The Communication Services Select Sector SPDR Fund (XLC), the first and largest ETF targeting the communication services sector, is up nearly 28% year-to-date, but XLC has the tools to rally again in the new year.
XLC follows the Communication Services Select Sector Index and “seeks to provide precise exposure to companies from the media, retailing, and software & services industries in the U.S.,” according to State Street.
The fund has multiple tailwinds that could make it a winner again in 2020.

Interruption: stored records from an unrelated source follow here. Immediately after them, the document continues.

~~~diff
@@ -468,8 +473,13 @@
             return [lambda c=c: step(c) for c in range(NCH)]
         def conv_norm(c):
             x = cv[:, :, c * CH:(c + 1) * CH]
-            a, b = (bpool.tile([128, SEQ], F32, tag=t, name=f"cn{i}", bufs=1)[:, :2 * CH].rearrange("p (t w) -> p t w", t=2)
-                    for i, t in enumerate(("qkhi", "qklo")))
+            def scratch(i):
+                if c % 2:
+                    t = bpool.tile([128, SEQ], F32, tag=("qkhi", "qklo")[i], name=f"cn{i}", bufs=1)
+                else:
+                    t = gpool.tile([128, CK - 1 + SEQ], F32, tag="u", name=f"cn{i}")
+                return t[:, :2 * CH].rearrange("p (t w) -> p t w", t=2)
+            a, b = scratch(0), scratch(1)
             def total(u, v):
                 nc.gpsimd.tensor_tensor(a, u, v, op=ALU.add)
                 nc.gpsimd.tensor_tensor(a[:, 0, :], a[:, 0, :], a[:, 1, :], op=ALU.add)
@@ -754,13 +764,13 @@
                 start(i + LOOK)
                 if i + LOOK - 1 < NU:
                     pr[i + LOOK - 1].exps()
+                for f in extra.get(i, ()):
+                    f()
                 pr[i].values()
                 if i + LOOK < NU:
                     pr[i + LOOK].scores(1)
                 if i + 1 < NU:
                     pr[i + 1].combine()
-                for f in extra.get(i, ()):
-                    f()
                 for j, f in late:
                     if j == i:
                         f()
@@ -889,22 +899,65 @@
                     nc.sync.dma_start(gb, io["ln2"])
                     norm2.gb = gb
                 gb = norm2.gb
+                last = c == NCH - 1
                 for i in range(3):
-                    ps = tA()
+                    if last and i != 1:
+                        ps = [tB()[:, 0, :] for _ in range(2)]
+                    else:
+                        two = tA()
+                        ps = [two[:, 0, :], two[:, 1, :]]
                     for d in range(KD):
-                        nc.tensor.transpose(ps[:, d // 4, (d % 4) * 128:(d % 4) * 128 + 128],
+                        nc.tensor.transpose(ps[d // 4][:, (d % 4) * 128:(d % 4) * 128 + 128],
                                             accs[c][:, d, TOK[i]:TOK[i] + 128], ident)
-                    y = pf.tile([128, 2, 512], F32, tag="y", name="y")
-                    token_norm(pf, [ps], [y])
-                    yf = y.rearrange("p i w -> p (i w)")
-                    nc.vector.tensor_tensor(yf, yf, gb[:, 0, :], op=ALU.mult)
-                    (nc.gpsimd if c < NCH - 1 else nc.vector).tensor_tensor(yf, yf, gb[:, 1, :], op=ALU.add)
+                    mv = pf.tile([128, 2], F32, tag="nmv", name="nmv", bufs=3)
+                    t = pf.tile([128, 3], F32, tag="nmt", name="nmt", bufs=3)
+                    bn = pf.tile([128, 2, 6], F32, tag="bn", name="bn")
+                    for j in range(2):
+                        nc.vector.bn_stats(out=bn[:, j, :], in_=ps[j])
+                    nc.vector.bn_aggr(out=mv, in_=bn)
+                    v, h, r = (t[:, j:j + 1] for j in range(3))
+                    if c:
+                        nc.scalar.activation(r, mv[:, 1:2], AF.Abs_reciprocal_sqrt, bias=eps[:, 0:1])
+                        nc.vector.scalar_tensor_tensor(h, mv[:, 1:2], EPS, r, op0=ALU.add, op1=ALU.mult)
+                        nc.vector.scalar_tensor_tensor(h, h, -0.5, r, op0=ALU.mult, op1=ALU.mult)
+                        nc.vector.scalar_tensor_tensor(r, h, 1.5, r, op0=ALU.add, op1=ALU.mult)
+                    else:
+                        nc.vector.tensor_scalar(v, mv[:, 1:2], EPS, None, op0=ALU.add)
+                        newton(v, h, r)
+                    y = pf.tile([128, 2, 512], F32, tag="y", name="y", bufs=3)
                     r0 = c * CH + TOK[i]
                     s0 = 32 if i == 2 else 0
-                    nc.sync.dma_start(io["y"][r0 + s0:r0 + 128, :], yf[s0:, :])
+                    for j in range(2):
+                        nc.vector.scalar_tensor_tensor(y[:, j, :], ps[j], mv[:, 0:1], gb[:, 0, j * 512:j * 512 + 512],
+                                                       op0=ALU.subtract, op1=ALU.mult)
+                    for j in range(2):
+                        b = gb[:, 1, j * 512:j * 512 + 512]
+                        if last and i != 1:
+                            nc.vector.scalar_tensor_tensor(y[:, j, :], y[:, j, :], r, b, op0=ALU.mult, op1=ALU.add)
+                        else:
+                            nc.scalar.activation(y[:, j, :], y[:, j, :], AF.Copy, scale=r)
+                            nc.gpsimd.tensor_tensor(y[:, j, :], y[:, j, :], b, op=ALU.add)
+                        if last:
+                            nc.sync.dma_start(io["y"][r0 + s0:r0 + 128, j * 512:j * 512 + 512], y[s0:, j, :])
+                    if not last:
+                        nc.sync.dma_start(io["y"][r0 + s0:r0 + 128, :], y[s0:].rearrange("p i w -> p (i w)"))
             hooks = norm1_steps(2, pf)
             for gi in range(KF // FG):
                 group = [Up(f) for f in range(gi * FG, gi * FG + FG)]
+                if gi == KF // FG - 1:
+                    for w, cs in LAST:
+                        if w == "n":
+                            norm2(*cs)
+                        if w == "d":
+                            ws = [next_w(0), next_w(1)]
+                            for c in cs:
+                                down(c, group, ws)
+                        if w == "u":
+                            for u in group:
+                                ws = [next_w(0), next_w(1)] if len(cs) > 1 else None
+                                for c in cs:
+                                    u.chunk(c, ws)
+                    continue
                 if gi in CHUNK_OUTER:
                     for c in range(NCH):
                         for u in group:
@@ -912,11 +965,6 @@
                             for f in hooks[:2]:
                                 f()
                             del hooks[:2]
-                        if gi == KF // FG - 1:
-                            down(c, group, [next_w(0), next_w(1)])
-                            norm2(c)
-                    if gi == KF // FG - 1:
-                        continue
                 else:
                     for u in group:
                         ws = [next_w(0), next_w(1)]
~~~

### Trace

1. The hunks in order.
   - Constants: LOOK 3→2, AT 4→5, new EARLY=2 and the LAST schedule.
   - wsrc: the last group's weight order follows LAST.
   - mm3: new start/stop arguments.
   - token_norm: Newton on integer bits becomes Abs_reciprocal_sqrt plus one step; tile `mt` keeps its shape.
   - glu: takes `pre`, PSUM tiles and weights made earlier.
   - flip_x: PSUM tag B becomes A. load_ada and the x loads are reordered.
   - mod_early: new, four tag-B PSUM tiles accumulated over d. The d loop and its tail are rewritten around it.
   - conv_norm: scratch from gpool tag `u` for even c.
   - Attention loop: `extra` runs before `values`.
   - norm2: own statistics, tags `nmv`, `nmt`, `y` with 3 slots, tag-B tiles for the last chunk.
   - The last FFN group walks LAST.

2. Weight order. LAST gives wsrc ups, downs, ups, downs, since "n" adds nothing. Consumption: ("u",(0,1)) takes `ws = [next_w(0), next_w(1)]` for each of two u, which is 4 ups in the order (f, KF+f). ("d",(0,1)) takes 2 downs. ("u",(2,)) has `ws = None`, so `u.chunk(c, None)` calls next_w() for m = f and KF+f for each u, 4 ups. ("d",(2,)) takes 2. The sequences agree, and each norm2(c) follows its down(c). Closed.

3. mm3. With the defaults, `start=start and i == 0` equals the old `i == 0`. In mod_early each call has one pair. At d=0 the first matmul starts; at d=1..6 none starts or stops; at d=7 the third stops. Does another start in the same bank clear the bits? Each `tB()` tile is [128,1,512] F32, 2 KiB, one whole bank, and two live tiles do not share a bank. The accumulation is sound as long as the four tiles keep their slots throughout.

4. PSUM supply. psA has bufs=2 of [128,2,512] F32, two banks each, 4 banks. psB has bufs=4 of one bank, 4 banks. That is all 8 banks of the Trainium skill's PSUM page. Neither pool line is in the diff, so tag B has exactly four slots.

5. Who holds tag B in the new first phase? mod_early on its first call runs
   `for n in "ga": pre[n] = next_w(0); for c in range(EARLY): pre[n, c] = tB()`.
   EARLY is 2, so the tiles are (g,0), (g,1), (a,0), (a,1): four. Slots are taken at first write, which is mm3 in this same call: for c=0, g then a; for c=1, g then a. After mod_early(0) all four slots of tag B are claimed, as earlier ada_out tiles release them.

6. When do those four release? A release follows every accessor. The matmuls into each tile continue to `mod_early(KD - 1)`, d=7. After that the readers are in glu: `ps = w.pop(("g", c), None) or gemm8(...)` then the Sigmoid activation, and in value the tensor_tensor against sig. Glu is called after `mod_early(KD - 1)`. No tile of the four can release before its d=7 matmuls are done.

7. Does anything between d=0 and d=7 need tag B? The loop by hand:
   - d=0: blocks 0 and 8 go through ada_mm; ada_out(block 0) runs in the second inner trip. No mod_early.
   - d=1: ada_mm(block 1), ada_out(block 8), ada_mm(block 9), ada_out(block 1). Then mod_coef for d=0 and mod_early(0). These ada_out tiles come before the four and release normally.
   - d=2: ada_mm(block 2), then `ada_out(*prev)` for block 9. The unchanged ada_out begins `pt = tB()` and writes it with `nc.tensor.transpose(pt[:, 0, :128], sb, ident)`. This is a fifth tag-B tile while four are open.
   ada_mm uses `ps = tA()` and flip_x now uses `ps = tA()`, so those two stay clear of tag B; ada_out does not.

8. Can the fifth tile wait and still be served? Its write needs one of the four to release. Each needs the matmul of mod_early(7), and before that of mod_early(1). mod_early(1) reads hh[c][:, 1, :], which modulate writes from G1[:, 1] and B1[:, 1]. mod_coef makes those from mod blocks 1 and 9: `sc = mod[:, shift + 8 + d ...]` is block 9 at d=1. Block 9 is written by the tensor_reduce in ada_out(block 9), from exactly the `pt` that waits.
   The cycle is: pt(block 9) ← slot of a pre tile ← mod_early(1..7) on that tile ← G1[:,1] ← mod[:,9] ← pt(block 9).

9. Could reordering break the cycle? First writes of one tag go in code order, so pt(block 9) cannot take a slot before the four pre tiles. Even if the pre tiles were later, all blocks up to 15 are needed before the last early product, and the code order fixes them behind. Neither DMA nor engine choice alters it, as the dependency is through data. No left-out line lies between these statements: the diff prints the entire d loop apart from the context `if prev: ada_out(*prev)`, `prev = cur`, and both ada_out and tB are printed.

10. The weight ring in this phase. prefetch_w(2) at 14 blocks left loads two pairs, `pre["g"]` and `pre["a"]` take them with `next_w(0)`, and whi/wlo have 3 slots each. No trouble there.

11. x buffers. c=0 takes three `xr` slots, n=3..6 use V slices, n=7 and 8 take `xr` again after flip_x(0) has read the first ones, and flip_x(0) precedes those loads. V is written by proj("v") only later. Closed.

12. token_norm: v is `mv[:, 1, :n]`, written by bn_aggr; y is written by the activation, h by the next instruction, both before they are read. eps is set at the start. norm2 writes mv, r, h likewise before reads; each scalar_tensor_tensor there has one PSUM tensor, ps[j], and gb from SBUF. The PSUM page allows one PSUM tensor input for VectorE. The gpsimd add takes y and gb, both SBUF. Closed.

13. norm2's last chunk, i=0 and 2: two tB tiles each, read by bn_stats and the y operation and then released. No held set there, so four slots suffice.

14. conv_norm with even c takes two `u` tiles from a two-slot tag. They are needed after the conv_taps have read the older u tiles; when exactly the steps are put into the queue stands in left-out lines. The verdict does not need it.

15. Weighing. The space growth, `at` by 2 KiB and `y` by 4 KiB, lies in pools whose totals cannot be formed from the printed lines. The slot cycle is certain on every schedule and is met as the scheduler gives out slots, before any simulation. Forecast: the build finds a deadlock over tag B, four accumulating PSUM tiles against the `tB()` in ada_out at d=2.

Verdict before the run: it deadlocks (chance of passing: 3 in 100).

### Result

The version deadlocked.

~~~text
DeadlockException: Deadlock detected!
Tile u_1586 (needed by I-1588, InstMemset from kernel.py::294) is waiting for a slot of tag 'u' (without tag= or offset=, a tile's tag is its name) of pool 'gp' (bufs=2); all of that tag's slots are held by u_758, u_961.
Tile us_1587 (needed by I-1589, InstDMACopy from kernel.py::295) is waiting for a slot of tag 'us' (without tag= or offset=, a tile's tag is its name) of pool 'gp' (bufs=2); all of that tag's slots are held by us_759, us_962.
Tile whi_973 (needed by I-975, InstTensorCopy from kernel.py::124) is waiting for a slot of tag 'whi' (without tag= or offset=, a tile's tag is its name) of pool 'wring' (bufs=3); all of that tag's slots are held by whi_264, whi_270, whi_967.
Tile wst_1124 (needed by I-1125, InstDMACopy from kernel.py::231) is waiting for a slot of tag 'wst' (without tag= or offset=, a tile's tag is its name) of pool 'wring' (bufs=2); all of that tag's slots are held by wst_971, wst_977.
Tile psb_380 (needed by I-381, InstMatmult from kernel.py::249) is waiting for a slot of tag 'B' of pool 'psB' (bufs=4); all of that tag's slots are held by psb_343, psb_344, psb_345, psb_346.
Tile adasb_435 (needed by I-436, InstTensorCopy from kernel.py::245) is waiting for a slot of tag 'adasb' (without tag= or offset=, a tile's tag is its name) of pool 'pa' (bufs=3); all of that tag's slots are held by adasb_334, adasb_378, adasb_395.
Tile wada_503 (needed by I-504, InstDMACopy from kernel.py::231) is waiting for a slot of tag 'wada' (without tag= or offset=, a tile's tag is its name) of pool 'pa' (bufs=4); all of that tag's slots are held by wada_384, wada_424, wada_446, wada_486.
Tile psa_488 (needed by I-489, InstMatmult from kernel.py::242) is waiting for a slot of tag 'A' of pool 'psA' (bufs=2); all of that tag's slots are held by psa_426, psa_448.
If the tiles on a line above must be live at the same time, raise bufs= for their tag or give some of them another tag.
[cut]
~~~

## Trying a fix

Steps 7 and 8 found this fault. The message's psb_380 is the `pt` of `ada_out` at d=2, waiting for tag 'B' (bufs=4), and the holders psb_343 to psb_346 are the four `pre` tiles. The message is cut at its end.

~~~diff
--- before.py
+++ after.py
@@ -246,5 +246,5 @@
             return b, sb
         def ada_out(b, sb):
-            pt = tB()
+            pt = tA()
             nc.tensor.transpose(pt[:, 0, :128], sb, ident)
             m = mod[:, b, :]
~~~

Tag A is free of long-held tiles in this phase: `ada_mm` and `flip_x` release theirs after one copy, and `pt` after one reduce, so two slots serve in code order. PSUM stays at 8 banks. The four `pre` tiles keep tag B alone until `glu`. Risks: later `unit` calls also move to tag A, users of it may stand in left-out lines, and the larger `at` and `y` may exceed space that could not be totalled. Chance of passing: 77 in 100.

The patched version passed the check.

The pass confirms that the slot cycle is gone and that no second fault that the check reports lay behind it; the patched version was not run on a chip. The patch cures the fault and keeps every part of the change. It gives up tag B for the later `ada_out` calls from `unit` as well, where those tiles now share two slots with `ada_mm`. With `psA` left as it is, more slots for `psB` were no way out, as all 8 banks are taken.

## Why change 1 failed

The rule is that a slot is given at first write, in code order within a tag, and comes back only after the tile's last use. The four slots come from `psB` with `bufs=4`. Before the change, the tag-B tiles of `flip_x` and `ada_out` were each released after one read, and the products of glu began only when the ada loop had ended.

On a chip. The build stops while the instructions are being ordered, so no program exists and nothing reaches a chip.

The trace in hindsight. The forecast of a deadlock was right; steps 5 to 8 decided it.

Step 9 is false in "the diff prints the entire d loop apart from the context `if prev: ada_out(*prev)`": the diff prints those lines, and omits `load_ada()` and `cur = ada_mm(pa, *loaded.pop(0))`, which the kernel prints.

“The communication services sector and, more to the point, XLC, can continue generating upside in 2020 for multiple reasons. XLC is a cap-weighted fund, meaning the largest components by market value in the underlying sector take on the biggest weights in the ETF. Translation: Facebook (FB) and Alphabet (GOOGL) combine for over 43% of XLC’s roster,” reports InvestorPlace.
In addition to its weight to those internet giants, XLC is an ideal play on the booming streaming entertainment market.
“*Netflix (NFLX)* and Disney (DIS) combine for more than 9% of XLC’s weight. Comcast Corporation (CMCSA), which is also a streaming contender, is the fund’s tenth-largest component at 4.11%,” notes InvestorPlace. “Issuers haven’t yet constructed a dedicated streaming ETF, but XLC and rival communication services funds are fairly close.”
Last month, Disney’s opening subscribership for its streaming services was the stuff of fairy tales as it signed up 10 million customers within its first day of an international launch. That number has since more than double to over 20 million.
Importantly, there’s more to the XLC story and it’s compelling stuff to consider.
“The ‘more’ includes the ongoing growth of video gaming, including e-sports segments. XLC allocates about 18% of its weight to video game publishers and that doesn’t include its exposure to new industry entrants, such as Alphabet. Nor does it include the impact of Star Wars video games and other Disney licenses on that stock,” notes InvestorPlace.
Investors have added $2.77 billion to XLC this year.